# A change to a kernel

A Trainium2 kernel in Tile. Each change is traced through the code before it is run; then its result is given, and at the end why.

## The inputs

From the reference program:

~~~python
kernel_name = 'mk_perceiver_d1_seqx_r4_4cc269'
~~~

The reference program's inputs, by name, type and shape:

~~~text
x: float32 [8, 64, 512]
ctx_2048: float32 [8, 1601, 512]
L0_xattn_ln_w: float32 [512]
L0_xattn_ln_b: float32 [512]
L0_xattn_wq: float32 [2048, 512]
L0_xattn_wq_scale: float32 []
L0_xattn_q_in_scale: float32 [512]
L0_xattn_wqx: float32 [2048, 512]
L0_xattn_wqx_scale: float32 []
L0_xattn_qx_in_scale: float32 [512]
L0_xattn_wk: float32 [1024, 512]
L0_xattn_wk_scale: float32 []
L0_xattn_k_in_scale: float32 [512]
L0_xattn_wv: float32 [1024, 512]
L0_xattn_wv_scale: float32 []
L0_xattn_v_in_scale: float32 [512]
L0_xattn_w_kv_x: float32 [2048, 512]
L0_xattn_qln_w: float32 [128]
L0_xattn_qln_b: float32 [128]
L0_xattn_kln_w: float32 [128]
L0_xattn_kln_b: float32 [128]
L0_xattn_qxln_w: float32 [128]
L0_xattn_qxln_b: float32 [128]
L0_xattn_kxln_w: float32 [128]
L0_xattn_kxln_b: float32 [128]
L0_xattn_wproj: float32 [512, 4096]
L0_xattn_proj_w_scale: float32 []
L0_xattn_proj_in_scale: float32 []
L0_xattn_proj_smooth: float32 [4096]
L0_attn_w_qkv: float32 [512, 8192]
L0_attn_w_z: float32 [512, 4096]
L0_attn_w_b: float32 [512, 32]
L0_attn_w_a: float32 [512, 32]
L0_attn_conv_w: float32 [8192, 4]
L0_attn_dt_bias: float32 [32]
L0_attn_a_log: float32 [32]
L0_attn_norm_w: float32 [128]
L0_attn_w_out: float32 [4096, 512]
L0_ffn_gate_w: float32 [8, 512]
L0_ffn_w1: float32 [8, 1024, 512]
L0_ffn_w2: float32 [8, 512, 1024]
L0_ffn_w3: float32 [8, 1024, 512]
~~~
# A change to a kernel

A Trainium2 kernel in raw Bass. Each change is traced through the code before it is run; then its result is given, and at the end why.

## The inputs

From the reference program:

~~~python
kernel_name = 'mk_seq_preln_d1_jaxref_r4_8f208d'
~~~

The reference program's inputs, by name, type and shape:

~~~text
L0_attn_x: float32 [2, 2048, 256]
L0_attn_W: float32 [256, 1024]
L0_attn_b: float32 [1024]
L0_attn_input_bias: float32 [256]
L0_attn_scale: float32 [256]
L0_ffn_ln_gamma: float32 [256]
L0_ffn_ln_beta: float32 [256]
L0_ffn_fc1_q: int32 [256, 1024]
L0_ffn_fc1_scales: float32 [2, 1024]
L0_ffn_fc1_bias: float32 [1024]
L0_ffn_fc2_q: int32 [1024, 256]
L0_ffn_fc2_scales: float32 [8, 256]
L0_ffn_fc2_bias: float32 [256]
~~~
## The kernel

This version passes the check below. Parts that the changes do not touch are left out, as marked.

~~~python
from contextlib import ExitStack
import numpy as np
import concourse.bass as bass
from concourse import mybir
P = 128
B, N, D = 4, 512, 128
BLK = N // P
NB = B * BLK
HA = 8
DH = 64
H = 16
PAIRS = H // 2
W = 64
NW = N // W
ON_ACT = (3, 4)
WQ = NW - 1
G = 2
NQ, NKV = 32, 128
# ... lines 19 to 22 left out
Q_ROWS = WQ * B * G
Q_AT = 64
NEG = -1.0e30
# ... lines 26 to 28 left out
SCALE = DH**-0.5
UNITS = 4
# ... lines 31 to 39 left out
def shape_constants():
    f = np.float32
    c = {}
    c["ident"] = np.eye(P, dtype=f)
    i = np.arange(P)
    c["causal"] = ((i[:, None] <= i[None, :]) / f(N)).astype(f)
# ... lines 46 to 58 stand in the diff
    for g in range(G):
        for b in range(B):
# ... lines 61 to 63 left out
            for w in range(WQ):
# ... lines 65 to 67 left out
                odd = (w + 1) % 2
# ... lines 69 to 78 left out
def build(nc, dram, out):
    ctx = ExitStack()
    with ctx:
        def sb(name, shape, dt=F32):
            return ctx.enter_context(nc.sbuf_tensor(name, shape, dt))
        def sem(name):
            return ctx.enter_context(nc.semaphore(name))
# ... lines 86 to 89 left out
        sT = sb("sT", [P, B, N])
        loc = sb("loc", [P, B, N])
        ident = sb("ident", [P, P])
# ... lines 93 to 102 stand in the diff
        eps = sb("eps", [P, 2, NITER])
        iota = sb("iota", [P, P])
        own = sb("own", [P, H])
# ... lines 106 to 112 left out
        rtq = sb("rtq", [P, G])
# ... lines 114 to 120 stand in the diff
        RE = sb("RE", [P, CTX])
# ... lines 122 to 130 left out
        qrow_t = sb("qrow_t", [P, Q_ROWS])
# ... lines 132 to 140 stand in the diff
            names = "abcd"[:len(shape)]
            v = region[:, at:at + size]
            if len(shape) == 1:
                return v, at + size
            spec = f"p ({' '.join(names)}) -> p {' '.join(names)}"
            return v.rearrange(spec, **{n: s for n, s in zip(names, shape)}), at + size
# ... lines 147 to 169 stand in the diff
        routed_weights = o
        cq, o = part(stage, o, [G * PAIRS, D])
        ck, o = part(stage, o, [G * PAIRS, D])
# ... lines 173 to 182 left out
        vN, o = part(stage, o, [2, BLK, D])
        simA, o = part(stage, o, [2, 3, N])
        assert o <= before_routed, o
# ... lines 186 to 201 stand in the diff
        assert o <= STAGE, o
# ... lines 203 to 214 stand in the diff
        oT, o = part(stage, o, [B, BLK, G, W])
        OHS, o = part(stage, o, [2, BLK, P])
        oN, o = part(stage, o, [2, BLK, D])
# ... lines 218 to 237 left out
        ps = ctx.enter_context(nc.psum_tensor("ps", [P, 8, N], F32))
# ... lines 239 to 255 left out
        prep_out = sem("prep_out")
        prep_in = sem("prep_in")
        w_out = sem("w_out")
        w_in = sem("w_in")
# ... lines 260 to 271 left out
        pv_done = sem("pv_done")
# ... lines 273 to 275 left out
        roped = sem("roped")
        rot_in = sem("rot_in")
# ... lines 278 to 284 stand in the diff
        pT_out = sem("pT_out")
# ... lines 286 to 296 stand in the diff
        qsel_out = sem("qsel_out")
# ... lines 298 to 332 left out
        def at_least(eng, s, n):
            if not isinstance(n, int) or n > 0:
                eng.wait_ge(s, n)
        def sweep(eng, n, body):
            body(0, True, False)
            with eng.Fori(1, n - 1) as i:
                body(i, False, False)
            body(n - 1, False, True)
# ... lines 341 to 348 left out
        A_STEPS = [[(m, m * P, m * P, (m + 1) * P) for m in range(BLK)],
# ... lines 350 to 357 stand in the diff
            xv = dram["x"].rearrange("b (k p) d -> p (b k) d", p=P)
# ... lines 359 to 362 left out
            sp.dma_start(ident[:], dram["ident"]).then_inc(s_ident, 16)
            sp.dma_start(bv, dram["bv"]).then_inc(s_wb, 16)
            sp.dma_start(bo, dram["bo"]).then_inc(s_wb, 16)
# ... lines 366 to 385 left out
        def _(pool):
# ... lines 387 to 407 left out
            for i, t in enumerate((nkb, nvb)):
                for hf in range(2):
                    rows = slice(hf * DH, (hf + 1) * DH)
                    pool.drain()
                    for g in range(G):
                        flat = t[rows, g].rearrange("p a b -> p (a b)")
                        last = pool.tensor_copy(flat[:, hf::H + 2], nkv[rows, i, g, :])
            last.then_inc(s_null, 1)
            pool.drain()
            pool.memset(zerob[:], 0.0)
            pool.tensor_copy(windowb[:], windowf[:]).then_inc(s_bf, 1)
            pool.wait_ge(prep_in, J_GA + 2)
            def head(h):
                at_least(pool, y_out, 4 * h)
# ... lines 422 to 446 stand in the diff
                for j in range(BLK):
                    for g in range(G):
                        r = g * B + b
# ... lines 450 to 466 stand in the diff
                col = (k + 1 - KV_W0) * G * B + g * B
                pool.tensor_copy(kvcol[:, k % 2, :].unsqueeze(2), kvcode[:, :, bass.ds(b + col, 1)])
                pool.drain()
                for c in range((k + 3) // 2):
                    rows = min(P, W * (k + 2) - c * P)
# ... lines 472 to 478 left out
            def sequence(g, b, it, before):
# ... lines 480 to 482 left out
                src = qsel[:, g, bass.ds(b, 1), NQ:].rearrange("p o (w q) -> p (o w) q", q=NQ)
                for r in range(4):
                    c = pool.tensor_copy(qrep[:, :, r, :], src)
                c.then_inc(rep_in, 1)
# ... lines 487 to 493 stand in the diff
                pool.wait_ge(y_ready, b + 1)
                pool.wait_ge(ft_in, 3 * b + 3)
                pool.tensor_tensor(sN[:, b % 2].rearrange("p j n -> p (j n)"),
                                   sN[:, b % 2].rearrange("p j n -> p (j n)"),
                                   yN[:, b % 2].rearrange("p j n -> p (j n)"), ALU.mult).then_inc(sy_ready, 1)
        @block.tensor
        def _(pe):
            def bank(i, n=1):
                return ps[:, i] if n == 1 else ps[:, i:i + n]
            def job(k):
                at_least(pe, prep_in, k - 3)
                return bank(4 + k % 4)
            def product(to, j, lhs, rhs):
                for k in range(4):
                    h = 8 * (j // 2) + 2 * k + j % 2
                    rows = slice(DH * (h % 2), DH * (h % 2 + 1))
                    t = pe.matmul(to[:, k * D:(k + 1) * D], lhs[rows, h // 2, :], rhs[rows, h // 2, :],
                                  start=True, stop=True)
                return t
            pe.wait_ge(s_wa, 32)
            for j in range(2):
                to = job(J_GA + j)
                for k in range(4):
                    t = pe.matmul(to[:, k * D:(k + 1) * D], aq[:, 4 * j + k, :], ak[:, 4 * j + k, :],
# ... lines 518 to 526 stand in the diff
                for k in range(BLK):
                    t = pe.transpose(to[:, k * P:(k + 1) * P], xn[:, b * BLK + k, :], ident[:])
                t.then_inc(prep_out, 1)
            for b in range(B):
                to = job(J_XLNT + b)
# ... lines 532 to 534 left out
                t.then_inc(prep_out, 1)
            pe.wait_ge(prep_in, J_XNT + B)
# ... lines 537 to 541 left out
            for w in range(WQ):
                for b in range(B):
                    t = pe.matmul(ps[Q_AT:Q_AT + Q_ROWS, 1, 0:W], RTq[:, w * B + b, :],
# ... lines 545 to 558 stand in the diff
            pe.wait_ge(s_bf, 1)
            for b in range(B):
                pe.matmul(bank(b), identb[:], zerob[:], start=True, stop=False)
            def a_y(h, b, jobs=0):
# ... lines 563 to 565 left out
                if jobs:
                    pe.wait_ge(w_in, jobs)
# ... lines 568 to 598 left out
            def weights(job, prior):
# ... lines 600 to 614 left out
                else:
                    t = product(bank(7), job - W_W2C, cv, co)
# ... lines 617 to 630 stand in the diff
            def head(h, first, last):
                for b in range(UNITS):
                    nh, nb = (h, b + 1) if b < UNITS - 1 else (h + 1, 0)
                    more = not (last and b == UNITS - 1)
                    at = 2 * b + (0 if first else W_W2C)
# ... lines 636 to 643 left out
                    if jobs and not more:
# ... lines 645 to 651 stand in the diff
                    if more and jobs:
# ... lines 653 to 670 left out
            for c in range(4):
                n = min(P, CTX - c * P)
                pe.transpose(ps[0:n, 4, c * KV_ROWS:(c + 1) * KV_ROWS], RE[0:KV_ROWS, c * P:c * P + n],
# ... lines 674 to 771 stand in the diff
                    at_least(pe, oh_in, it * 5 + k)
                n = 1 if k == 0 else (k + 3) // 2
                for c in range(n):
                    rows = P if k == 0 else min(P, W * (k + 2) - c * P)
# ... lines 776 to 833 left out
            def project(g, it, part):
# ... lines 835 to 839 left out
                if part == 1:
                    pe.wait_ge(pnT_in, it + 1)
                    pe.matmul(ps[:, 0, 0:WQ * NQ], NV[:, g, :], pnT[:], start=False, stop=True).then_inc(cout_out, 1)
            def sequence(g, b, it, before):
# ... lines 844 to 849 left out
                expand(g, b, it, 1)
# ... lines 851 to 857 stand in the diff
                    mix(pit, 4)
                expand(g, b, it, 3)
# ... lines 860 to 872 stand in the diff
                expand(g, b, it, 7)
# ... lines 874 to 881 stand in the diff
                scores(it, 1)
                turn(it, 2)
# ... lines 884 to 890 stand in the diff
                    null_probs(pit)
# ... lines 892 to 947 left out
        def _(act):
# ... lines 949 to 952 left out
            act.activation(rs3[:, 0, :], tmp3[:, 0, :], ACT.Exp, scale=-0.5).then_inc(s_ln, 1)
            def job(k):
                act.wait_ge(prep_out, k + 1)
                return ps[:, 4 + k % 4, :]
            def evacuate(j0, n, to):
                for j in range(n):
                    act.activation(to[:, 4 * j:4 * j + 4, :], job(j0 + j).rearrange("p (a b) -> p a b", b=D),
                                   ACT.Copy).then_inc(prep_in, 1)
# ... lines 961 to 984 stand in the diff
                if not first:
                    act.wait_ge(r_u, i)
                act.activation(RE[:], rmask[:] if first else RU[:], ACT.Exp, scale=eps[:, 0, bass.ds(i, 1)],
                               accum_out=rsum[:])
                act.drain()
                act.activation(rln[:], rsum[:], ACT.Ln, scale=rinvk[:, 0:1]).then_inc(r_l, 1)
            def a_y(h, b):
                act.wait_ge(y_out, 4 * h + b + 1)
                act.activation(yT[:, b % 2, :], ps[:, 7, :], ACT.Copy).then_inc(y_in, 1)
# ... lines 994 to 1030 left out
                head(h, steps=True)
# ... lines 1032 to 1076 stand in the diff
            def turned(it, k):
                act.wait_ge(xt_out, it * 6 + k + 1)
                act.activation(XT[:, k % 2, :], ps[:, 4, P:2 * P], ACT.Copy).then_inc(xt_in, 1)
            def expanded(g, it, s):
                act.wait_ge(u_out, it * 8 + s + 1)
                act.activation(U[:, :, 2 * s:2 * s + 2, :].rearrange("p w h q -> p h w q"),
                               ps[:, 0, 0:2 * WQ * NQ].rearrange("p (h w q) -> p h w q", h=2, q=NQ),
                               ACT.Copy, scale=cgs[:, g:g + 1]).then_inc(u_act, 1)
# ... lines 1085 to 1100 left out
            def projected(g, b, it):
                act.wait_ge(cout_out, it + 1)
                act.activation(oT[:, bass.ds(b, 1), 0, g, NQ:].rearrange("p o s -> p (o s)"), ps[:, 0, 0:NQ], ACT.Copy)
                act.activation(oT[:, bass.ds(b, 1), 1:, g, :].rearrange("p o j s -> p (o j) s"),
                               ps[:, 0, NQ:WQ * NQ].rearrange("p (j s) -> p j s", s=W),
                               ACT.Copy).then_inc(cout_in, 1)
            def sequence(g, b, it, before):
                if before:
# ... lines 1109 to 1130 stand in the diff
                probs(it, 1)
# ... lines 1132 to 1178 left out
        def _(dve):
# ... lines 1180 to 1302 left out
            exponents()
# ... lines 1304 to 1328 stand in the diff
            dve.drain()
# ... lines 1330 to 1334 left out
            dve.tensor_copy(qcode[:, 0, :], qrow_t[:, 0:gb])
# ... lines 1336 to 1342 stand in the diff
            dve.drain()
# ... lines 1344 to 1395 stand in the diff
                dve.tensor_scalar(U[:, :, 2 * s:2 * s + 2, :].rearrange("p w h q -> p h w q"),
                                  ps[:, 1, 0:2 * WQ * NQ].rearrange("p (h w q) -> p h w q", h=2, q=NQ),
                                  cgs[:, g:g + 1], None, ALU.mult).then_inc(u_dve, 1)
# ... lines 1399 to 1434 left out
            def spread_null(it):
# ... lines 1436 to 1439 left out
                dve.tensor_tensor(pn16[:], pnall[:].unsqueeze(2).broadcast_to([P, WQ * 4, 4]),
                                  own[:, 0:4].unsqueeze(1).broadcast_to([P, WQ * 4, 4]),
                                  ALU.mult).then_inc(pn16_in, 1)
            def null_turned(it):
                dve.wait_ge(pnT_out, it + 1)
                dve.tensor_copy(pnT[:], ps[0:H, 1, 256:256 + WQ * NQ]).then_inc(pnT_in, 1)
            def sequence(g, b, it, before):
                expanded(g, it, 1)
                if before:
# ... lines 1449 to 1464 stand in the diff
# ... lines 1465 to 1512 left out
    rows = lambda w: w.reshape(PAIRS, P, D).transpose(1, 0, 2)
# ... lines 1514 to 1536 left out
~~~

= = =

What the exercise asks:
Only one stretch of the data above is needed. Restate it word for word, from the line containing "body(i, False, False)" through the line containing "# ... lines 480 to 482 left out", both ends included.

Exercise output:
                body(i, False, False)
            body(n - 1, False, True)
# ... lines 341 to 348 left out
        A_STEPS = [[(m, m * P, m * P, (m + 1) * P) for m in range(BLK)],
# ... lines 350 to 357 stand in the diff
            xv = dram["x"].rearrange("b (k p) d -> p (b k) d", p=P)
# ... lines 359 to 362 left out
            sp.dma_start(ident[:], dram["ident"]).then_inc(s_ident, 16)
            sp.dma_start(bv, dram["bv"]).then_inc(s_wb, 16)
            sp.dma_start(bo, dram["bo"]).then_inc(s_wb, 16)
# ... lines 366 to 385 left out
        def _(pool):
# ... lines 387 to 407 left out
            for i, t in enumerate((nkb, nvb)):
                for hf in range(2):
                    rows = slice(hf * DH, (hf + 1) * DH)
                    pool.drain()
                    for g in range(G):
                        flat = t[rows, g].rearrange("p a b -> p (a b)")
                        last = pool.tensor_copy(flat[:, hf::H + 2], nkv[rows, i, g, :])
            last.then_inc(s_null, 1)
            pool.drain()
            pool.memset(zerob[:], 0.0)
            pool.tensor_copy(windowb[:], windowf[:]).then_inc(s_bf, 1)
            pool.wait_ge(prep_in, J_GA + 2)
            def head(h):
                at_least(pool, y_out, 4 * h)
# ... lines 422 to 446 stand in the diff
                for j in range(BLK):
                    for g in range(G):
                        r = g * B + b
# ... lines 450 to 466 stand in the diff
                col = (k + 1 - KV_W0) * G * B + g * B
                pool.tensor_copy(kvcol[:, k % 2, :].unsqueeze(2), kvcode[:, :, bass.ds(b + col, 1)])
                pool.drain()
                for c in range((k + 3) // 2):
                    rows = min(P, W * (k + 2) - c * P)
# ... lines 472 to 478 left out
            def sequence(g, b, it, before):
# ... lines 480 to 482 left out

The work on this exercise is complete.